Source records:

################

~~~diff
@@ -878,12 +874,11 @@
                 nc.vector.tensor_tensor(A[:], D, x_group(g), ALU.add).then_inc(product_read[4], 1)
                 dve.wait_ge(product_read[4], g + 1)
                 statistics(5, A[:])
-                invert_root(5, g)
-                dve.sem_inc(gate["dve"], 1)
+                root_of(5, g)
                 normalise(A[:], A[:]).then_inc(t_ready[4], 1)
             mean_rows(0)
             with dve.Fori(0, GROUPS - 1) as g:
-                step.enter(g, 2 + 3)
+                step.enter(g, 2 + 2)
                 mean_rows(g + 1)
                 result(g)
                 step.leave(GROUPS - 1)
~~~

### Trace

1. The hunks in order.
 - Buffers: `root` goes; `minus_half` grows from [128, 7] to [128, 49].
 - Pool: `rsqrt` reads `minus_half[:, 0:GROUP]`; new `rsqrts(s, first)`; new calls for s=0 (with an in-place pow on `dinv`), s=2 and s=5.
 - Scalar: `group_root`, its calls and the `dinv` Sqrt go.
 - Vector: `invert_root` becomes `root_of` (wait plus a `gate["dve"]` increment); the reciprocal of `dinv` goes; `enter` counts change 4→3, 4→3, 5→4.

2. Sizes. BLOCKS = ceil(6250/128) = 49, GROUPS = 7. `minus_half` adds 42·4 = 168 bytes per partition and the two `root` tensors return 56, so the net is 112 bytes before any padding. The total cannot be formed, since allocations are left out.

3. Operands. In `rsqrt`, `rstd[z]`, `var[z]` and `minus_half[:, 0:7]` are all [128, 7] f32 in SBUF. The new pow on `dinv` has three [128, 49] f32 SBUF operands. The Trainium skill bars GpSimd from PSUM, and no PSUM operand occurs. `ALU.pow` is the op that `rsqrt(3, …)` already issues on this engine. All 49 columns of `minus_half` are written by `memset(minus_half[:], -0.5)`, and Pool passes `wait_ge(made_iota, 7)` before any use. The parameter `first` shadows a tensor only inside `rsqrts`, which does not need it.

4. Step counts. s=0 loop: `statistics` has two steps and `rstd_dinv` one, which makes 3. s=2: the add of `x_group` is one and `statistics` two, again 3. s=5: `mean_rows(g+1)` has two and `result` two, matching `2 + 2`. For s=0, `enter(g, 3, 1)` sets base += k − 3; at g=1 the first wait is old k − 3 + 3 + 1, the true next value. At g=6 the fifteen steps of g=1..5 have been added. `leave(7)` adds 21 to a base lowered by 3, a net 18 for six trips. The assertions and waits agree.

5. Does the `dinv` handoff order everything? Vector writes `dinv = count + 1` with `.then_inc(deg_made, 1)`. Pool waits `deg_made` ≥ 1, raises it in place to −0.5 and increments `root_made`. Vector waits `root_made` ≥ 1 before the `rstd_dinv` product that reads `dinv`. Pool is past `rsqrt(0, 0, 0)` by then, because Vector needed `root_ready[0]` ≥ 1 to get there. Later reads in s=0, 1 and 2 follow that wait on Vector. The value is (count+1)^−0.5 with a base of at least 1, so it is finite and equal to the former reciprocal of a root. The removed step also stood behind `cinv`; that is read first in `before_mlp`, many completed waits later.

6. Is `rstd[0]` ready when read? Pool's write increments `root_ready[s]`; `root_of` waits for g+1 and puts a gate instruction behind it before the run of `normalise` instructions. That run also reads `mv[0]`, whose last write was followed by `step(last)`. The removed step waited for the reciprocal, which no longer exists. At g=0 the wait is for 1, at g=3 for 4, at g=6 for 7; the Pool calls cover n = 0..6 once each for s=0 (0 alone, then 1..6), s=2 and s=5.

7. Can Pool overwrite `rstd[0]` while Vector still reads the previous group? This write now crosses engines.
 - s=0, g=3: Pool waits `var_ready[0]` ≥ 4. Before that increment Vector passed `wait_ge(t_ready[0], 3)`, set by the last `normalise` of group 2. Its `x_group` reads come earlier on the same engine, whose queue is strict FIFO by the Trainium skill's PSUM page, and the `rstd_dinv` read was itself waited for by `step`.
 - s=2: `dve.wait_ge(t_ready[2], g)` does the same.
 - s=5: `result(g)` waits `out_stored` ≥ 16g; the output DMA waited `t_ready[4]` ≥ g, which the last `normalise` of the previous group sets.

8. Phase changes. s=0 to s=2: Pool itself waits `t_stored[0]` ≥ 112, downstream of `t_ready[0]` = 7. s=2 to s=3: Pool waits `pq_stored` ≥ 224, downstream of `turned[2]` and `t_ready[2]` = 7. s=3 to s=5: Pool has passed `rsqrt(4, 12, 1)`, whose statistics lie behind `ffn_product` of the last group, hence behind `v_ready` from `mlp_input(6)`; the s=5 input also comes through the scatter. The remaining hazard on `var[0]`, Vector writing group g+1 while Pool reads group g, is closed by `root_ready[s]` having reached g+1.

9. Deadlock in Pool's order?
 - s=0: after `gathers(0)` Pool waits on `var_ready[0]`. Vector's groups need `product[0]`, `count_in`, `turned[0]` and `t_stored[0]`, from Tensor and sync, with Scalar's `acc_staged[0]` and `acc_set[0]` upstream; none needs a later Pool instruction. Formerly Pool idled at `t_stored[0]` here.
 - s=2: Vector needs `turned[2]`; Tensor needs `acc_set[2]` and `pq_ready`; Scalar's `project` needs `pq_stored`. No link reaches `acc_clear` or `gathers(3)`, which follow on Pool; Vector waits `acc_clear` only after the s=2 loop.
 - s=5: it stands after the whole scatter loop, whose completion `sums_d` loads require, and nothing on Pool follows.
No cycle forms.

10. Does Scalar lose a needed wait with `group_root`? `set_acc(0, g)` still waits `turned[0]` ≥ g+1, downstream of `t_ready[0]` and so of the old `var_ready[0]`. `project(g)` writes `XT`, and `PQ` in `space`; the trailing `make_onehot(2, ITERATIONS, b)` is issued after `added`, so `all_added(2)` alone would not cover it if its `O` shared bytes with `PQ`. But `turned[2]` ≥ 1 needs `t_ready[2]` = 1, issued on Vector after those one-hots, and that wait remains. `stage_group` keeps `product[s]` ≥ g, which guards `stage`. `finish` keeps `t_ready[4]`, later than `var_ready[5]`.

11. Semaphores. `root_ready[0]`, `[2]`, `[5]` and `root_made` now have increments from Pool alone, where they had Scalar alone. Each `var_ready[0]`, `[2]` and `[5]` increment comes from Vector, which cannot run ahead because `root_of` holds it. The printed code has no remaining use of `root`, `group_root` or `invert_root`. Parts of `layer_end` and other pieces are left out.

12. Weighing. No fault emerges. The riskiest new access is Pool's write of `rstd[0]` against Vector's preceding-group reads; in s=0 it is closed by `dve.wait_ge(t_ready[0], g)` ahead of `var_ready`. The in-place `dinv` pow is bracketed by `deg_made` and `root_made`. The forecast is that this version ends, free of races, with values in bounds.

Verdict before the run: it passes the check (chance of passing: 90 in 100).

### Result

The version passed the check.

################

*Problem requirements:* Only the number is wanted: how many lines above include the word "gathers"?

*Result:* 2